KATAPULT Magazin / 1. August 2017
Staaten, die es nicht gibt
Wann ist ein Staat ein Staat?
Was ist ein Staat? Aus juristischer Sicht spielen Wertungen zum Charakter des Staates eine untergeordnete Rolle. Ob es sich bei einem Gebiet um einen Staat handelt, richtet sich vielmehr nach dem
Faktischen. Georg Jellinek bezeichnete ihn daher relativ lapidar als
»eine mit ursprünglicher Herrschermacht ausgerüstete Verbandseinheit sesshafter Menschen.«
Man spricht demgemäß von der Drei-Elemente-Lehre:
Staatsgebiet, Staatsvolk, Staatsgewalt
In den 1960er Jahren hatte ein Major der britischen Armee eine im Zuge des Zweiten Weltkriegs errichtete Militärplattform in Beschlag genommen, um darauf einen illegalen Radiosender zu errichten. 1967 rief er dort einen Staat aus, inklusive Flagge und Nationalhymne
Grenziehung ist nebensächlich
Für das Vorhandensein eines Staatsgebiets braucht es
keine allgemein oder von den Nachbarstaaten
anerkannten Grenzziehungen.
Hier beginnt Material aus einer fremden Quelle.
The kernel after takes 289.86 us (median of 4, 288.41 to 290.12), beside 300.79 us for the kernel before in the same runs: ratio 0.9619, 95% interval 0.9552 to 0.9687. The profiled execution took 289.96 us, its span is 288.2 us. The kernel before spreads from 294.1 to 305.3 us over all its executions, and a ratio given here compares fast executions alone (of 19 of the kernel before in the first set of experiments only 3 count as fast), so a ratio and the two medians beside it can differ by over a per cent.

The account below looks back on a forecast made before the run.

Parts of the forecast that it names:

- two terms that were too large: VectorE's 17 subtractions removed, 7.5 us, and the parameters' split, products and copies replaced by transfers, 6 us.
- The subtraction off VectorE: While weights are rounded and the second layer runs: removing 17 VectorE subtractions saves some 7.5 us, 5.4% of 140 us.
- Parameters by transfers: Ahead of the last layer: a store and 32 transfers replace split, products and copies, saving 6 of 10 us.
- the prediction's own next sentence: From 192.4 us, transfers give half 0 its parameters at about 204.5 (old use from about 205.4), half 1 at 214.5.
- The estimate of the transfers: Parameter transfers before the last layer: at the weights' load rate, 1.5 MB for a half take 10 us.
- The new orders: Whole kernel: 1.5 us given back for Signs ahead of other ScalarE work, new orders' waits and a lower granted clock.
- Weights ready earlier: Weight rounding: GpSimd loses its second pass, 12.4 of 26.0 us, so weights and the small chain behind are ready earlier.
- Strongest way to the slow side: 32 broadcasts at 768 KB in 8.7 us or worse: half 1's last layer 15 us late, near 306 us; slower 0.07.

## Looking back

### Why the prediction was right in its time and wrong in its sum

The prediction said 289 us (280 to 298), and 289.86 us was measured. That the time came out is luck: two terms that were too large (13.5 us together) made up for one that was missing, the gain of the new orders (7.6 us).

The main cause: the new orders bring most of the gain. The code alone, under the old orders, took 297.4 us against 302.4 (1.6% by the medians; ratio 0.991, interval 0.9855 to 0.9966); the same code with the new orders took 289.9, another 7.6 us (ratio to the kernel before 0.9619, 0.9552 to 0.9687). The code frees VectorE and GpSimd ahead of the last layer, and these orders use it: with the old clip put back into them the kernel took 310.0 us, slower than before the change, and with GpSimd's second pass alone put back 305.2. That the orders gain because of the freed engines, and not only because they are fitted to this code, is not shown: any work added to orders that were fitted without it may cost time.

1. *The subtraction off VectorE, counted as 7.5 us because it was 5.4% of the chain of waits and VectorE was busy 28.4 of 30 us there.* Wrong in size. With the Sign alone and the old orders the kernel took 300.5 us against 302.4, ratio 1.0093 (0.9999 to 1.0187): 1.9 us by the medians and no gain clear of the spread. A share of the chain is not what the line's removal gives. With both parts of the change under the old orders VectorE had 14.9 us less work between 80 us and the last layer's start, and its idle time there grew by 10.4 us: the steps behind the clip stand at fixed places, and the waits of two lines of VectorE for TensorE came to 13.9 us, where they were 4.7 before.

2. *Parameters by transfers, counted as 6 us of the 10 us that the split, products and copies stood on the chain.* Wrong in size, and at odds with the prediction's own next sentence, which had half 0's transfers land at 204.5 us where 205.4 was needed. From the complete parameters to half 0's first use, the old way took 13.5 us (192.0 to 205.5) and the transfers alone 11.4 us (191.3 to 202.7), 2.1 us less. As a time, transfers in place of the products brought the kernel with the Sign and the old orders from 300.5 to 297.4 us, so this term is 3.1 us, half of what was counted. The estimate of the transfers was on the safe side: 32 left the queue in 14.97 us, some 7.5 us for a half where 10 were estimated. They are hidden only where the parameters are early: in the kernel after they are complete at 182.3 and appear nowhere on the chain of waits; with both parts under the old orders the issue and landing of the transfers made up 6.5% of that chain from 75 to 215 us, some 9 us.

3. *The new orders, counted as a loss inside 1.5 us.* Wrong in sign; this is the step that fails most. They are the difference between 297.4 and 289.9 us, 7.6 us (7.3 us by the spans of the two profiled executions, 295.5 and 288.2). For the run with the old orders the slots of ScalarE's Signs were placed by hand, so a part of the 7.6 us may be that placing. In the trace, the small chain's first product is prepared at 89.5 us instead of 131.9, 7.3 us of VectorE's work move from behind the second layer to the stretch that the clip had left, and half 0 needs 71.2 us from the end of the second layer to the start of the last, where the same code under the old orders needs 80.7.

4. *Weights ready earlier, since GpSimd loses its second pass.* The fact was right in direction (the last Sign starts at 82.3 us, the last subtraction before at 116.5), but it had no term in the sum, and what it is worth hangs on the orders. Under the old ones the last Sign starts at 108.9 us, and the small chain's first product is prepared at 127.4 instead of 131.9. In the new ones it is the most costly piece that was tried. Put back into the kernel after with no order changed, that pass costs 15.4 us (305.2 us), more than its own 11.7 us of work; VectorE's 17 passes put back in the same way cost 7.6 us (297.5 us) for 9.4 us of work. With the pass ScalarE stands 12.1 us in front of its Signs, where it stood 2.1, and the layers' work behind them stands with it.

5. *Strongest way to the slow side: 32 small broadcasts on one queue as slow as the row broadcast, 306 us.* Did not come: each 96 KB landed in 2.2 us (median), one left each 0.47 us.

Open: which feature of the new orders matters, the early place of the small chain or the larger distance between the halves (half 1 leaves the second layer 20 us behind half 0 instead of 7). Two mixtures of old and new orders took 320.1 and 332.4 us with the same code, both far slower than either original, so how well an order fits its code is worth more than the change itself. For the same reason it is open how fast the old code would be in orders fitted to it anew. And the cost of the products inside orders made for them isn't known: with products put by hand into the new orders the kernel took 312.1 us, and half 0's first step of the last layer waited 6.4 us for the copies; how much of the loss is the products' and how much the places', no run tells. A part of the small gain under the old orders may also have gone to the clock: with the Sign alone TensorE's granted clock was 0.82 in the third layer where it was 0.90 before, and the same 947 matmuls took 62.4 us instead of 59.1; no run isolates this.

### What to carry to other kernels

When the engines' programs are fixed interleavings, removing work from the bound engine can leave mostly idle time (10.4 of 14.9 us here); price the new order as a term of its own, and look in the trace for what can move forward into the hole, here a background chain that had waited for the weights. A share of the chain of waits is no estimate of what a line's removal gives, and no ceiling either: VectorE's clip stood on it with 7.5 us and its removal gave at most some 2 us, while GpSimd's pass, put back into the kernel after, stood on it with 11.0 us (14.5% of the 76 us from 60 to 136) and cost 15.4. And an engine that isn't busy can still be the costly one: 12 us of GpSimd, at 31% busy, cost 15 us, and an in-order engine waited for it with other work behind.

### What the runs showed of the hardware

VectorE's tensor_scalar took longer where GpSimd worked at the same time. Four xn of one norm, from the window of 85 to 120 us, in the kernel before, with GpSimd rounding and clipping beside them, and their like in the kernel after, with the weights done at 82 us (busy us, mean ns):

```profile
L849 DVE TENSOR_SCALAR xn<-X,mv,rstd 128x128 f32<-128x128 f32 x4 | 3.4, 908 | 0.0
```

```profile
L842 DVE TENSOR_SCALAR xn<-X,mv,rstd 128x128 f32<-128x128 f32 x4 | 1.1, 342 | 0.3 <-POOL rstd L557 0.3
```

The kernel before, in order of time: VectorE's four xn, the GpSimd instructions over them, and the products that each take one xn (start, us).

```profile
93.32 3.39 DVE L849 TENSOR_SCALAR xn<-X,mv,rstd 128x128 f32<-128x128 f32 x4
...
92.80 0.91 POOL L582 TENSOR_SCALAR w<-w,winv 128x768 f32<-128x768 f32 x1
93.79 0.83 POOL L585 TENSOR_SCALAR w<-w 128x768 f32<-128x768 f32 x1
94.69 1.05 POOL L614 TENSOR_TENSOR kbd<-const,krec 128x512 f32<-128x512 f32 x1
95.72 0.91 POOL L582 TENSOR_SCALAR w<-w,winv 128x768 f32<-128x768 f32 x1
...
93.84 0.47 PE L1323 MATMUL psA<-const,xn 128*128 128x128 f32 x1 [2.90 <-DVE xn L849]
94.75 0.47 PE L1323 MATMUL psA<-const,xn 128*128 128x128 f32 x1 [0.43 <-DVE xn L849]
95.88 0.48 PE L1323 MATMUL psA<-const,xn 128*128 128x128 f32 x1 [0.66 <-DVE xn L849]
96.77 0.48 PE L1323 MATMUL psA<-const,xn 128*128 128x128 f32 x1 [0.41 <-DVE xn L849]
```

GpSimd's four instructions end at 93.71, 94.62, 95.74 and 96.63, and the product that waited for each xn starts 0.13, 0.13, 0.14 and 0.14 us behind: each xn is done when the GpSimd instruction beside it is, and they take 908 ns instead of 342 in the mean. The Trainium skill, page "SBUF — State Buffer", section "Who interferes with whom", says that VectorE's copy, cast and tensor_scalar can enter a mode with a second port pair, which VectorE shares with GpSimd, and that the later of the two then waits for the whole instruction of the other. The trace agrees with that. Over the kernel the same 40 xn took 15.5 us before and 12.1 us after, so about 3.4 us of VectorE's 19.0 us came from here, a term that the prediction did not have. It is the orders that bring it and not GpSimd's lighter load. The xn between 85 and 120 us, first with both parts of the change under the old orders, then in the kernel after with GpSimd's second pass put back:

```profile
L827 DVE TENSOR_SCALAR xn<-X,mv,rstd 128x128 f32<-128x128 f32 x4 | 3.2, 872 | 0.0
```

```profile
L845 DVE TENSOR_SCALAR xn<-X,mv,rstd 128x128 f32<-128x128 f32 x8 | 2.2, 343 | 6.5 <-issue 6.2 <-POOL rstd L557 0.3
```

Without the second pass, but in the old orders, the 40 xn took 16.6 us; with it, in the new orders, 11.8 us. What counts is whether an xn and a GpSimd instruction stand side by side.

Zentral ist das Vorliegen eines
Kerngebiets.
Grenzstreitigkeiten ändern
nichts an der Eigenschaft als Staat. Zugleich muss das Staatsgebiet allerdings
natürlichen Ursprungs sein. Ein damit zusammenhängender und in der Lehre des Völkerrechts beliebter Fall betrifft das
»Fürstentum Sealand«:
In den 1960er Jahren hatte ein Major der britischen Armee eine im Zuge des Zweiten Weltkriegs errichtete Militärplattform in Beschlag genommen, um darauf einen illegalen Radiosender zu errichten. 1967 rief er dort einen Staat aus, inklusive Flagge und Nationalhymne.
Die
tatsächliche Staatseigenschaft beschäftigte 1978 das Verwaltungsgericht Köln, nachdem ein
deutscher Staatsbürger aufgrund seiner Eigenschaft als Staatsbürger und Außenminister
Sealands die Befreiung von Sozialabgaben und Steuern gefordert hatte. Das Verwaltungsgericht wies die Klage ab, da es sich bei
Sealand unter anderem allein deshalb
nicht um einen
Staat handle, weil es sich auf einer
künstlich errichteten Plattform befindet.
Wer ist das Volk?
Das Kriterium des Staatsvolks ist freilich ein oft emotionalisierter Begriff. Es verlangt zumindest die dauerhafte Präsenz von Menschen innerhalb des Staatsgebiets, um den Staat von Nomadenvölkern abzugrenzen. Darüber hinaus äußerte sich das
Verwaltungsgericht Köln im Sealand-Fall auch zu diesem Kriterium.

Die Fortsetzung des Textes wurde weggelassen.